Преодолев последние ступени, Готель ступила в круглый зал, как видно являющийся главной
комнатой, кухней и гостиной в одном лице; правда, всё вокруг было так давно заброшено, что под
слоем пыли и паутины с трудом можно было отличить одежный шкаф от печи, а книги от тарелок.
Свет, наполняющий зал, поступал через витражное окно, которое, как и несколько других, были
наглухо закрыты, отчего воздух здесь был тяжелым и сжатым. Осторожно переступая по полу,
обходя книги и карты, разложенные повсюду, Готель подошла к большому окну и настежь
открыла его ставни. Её грудь наполнилась свежим воздухом и замерла при виде, открывшемся её
взору. Она никогда не была в раю, но теперь она представляла, на что он мог быть похож. Её
поглотило небо, в которое можно было смотреть, не поднимая головы, и пушистые, теплые от
солнца облака, которые можно было погладить, казалось, стоит только вытянуть вперед руку. И
словно истосковавшийся по дому ветер, пойманный среди скал, ворвался волной и стал
перелистывать книги на столе и выметать залежалую пыль. И Готель кинулась ловить убегающие
карты, будто кто-то мог её отчитать за подобную неосторожность.
Собирая разбросанную по полу бумагу, она невольно обращала внимание на рисунки и
записи на них. На одном были выписки из библейских писаний, на других карты городов:
Шамбери, Лиона, Женевы, небольших поселков и деревень. Но больше остальных здесь было карт
звездного неба, с датами и неразборчивыми пометками на полях. Присмотревшись, Готель
обнаружила, что почти все они были сделаны в начале прошлого века, и чаще остальных на них
значился год одна тысяча сто тридцатый.
Готель пожала плечами, поскольку, кроме своего рождения в те годы, она не могла
припомнить ничего более знаменательного. Сложив, по возможности, всё на свои места и
основательно перепачкавшись в пыли, она огляделась по сторонам и подняла голову наверх. Свод
башни также имел окно, плотно закрытое, как и другие, предназначение которого ей было
неведомо. Еще две двери вели в комнаты, в одной из которых находилась опочивальня, а в другой
некое подобие библиотеки, с полками и столом, безжалостно заваленным бумагами. И, конечно,
здесь были книги. Много книг. Писания, научные трактаты, библейские летописи и снова заметки
по астрономии, словно тот, кто всё это читал, хотел найти связующие меж ними нити. Здесь же на
столе лежали дневники и несколько измерительных приборов, такие как: простые весы,
увеличительные линзы и астролябий в довольно неплохом состоянии. "Странное имя для рыцаря",
- вспомнилось Готель, после чего её внимание привлекли несколько серебряных монет, лежащих
на самом видном месте и свечи, качественные, плотные и относительно большие. Этот парадокс
несколько смутил девушку, поскольку весь пыльный антураж, даты на документах и, конечно же,
нетронутые деньги, говорили о том, что уже более ста лет в башню никто не заходил, но свечи!

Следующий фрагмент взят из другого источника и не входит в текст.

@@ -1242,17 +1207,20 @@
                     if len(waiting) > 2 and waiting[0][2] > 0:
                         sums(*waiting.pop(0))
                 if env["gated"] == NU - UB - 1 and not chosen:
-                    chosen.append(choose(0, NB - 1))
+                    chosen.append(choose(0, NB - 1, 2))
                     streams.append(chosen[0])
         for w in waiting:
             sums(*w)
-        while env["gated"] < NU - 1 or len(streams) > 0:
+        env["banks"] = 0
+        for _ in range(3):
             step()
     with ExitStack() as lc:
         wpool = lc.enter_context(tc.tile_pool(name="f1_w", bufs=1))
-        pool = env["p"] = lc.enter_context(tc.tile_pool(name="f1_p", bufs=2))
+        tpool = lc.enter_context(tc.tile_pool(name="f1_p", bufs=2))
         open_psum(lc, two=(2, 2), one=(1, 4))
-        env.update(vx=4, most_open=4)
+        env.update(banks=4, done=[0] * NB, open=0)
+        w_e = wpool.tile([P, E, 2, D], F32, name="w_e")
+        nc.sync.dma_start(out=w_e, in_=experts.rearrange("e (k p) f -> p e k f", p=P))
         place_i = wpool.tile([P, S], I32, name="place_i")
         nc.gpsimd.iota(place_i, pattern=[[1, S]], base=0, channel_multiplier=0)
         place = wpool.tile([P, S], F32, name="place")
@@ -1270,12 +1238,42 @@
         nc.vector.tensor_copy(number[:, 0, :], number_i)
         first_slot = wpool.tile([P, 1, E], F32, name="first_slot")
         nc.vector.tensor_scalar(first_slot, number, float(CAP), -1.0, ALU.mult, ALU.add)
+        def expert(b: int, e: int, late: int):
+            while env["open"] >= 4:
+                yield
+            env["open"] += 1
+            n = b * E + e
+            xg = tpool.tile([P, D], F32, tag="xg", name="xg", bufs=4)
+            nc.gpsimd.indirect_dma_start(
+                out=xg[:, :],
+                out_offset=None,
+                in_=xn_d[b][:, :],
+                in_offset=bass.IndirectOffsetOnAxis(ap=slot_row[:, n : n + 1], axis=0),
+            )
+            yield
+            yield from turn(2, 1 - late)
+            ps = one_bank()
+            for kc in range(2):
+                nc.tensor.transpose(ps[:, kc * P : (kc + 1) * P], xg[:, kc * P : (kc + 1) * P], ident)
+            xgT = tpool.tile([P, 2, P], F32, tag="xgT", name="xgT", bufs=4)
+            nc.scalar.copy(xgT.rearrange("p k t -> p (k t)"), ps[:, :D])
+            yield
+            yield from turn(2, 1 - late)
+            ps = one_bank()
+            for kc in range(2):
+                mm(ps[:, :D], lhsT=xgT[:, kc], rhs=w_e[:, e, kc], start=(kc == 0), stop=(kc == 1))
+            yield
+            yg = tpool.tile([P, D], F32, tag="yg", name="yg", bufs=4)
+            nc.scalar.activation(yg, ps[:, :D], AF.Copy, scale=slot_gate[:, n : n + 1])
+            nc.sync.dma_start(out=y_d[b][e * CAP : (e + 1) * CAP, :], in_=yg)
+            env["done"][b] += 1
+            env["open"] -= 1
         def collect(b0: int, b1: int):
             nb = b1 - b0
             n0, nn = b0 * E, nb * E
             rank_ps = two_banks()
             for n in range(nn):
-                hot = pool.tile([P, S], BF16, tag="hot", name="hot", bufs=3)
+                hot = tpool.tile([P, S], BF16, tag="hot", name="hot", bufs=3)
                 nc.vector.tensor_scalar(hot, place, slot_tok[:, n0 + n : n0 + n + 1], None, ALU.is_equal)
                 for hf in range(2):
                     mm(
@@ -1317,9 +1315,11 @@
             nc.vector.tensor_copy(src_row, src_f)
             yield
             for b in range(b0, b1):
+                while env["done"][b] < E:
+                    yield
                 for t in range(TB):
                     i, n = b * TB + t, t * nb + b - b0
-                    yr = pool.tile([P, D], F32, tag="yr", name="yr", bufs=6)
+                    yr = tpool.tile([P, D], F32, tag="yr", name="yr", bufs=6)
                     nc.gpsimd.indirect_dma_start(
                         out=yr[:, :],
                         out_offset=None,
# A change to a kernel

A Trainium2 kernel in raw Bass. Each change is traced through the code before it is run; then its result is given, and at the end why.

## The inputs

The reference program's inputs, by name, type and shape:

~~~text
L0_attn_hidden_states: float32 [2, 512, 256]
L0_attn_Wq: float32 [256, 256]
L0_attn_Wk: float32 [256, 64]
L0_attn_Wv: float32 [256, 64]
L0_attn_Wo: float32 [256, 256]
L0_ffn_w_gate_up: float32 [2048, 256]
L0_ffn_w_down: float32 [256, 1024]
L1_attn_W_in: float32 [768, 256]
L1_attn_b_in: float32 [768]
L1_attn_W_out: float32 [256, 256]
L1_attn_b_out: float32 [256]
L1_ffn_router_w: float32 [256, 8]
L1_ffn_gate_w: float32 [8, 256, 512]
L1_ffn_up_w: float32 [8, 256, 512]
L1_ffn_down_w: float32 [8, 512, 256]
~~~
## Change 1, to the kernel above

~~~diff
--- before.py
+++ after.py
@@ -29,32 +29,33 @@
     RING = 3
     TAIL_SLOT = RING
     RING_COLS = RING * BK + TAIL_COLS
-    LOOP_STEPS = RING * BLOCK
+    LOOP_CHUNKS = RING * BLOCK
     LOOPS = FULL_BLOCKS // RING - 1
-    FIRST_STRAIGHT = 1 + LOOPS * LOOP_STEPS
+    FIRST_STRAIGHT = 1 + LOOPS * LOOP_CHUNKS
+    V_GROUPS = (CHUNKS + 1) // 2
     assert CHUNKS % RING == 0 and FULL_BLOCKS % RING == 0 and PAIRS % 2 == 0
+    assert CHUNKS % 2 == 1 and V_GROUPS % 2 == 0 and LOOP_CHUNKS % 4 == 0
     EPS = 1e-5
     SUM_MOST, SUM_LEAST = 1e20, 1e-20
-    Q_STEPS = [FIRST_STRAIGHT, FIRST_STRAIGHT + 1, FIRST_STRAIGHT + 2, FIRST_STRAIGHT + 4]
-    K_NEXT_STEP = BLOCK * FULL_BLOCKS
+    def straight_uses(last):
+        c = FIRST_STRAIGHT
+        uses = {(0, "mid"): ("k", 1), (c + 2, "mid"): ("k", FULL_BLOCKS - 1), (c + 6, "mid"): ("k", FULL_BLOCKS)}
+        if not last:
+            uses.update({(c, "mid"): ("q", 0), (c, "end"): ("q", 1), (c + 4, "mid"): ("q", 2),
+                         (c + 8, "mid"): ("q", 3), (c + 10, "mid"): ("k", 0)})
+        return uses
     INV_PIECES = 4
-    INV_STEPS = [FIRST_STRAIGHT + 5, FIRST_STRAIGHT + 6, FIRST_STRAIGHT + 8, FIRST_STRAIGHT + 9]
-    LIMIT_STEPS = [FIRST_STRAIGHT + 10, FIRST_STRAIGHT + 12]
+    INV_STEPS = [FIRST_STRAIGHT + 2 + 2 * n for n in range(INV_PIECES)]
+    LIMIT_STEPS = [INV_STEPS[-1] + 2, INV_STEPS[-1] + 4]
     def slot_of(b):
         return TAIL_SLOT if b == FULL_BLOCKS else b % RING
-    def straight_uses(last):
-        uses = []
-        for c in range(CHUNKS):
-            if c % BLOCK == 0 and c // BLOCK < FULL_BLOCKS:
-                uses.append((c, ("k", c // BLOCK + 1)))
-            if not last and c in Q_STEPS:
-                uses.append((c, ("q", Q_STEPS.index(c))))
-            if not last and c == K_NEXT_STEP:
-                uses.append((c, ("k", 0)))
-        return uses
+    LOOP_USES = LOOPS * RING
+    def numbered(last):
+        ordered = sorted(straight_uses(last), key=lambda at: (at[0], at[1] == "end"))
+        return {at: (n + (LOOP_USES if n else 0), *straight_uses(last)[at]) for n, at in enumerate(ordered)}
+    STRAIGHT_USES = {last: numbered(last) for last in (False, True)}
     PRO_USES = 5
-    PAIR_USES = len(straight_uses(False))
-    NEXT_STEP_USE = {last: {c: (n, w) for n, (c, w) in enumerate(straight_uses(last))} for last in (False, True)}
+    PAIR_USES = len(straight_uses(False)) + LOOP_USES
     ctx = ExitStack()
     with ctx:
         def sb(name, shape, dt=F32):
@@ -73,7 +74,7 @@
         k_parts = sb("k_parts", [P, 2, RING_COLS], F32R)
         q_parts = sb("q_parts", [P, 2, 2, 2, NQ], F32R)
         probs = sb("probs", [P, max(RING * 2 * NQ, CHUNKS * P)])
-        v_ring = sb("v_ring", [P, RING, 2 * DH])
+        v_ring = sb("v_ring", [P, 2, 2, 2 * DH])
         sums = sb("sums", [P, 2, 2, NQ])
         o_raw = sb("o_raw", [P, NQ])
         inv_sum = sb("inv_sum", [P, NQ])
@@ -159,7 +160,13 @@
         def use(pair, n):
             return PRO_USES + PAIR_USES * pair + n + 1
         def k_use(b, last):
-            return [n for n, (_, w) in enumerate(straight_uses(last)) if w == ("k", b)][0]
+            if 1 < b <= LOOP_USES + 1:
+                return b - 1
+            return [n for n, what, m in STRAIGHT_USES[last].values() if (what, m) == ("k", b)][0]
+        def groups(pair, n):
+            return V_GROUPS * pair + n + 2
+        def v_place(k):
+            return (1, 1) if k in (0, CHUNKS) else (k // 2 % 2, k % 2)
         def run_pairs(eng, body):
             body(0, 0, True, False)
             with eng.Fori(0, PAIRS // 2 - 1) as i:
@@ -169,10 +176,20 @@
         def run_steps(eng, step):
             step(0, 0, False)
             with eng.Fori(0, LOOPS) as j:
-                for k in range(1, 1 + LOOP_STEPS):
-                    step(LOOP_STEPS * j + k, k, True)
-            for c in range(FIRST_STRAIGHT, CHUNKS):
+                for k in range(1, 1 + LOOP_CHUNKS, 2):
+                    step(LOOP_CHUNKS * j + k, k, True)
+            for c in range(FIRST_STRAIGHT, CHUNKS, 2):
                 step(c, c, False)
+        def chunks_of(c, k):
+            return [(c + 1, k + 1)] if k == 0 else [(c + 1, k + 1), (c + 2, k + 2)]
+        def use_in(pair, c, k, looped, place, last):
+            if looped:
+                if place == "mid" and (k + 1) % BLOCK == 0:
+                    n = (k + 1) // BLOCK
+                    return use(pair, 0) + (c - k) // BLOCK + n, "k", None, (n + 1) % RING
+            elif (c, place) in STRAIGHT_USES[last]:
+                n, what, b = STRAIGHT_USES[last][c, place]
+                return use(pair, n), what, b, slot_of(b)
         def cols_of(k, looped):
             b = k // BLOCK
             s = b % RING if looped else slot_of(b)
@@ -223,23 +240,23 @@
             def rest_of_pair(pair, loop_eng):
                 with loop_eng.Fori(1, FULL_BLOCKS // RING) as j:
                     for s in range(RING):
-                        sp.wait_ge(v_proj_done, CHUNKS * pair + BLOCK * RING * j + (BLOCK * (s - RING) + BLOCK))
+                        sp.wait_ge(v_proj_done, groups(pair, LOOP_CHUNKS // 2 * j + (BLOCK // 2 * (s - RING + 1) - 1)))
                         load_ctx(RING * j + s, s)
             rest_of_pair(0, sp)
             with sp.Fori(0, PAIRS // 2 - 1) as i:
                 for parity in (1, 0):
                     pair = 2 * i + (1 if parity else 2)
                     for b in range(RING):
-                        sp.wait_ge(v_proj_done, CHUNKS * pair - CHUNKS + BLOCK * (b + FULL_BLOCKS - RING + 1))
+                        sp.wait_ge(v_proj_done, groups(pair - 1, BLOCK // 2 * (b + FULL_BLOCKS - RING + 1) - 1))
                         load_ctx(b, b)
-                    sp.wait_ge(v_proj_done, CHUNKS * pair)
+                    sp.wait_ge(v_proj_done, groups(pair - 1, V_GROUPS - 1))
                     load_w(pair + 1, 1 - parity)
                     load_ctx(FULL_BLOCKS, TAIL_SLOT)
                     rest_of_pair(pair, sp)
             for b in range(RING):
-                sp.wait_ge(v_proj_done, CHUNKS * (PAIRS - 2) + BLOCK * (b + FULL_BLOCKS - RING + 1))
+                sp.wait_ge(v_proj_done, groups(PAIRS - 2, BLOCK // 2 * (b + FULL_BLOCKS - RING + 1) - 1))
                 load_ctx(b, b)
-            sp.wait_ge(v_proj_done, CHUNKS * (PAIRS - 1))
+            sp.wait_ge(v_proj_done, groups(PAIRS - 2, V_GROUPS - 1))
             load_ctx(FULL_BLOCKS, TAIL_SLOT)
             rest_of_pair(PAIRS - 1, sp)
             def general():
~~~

Свечи в подобном виде появились в обиходе совсем недавно, и уж конечно не в том качестве, как
здесь. Несколько минут она пыталась уложить в голове эту фантастическую идею, но, в конечно
итоге, причислила её ко всем прочим чудесам этого загадочного места.

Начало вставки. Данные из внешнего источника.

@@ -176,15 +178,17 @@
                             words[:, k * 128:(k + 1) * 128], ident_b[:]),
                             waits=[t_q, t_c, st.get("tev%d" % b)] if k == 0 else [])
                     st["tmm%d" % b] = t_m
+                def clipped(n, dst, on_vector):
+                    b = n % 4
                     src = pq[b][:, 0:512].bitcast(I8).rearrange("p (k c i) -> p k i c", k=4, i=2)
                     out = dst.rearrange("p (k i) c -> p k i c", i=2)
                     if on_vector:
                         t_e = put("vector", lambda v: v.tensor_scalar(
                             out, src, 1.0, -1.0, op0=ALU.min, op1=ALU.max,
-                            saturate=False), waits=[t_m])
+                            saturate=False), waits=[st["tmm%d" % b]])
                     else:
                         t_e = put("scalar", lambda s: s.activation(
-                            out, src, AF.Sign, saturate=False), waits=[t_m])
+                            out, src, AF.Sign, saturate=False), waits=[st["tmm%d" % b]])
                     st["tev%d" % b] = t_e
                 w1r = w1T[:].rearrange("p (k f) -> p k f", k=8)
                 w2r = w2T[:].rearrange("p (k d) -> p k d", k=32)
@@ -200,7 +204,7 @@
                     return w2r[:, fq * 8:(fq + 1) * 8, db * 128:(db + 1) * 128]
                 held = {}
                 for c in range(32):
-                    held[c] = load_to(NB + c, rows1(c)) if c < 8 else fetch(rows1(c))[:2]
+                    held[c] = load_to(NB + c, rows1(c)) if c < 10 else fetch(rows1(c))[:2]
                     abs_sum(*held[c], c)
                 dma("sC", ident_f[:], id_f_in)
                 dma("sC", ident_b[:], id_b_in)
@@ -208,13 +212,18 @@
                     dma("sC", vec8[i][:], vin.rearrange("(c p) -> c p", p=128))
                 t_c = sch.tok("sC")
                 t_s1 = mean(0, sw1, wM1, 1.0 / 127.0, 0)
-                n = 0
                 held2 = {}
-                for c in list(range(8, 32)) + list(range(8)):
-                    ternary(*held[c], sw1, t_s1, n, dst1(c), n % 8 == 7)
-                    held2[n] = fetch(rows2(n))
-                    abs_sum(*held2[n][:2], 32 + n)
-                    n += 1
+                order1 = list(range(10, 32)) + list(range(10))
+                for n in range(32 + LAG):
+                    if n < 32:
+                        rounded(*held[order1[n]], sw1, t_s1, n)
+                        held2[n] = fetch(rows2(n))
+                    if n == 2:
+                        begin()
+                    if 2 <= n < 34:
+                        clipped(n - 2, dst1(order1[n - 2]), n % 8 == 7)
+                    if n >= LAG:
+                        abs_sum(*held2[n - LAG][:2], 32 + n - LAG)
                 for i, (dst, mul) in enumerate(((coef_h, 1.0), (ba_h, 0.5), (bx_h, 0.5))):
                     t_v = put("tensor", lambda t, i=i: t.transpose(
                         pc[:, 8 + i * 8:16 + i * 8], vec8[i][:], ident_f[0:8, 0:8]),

Готель решила остаться здесь, пока не отыщет кольцо, а затем отправиться в Турин, как и
планировала. "Да простит меня сестра Франческа за опоздание", - думала она, убирая постель в
стирку. И было еще одно неотложное дело. Нужно было, во что бы то ни стало, дать покой
убитому германцу в ущелье, похоронив его.
Сложив останки в мешок, она положила его в небольшую яму и плотно заложила её камнями.
Она могла бы устроить его могилу в лесу, как говориться, подальше от глаз, но посчитала
несправедливым и непозволительным себе выдворять из волшебного мира человека, с таким
трудом его создавшего; а потому выбрала место здесь, поодаль от башни, у противоположной
скальной стены, куда не выходили окна, и как раз там, откуда проистекал ручей. Она прочитала
несколько молитв об упокоении души несчастного и даже провела некоторое время рядом с ним,
глядя на воду и разбирая собственные мысли. Затем, сама о том не думая, сняла с себя истерзанное
платье, отстирала его и разложила здесь же, рядом, на траве, надеясь, что полуденного солнца
хватит высушить его до вечера. И вошла в ручей, который благодаря своей малой глубине был
теплее, и была рада, что в её бесконечной жизни нашлось, наконец, хоть несколько минут
отмыться от своего затянувшегося путешествия. Она вытирала свое новое тело уже подсохшей на
траве простыней и, покачивая головой, осматривала молодую, как кровь с молоком кожу.
"Пятнадцать лет, - подумала она, - какой кошмар".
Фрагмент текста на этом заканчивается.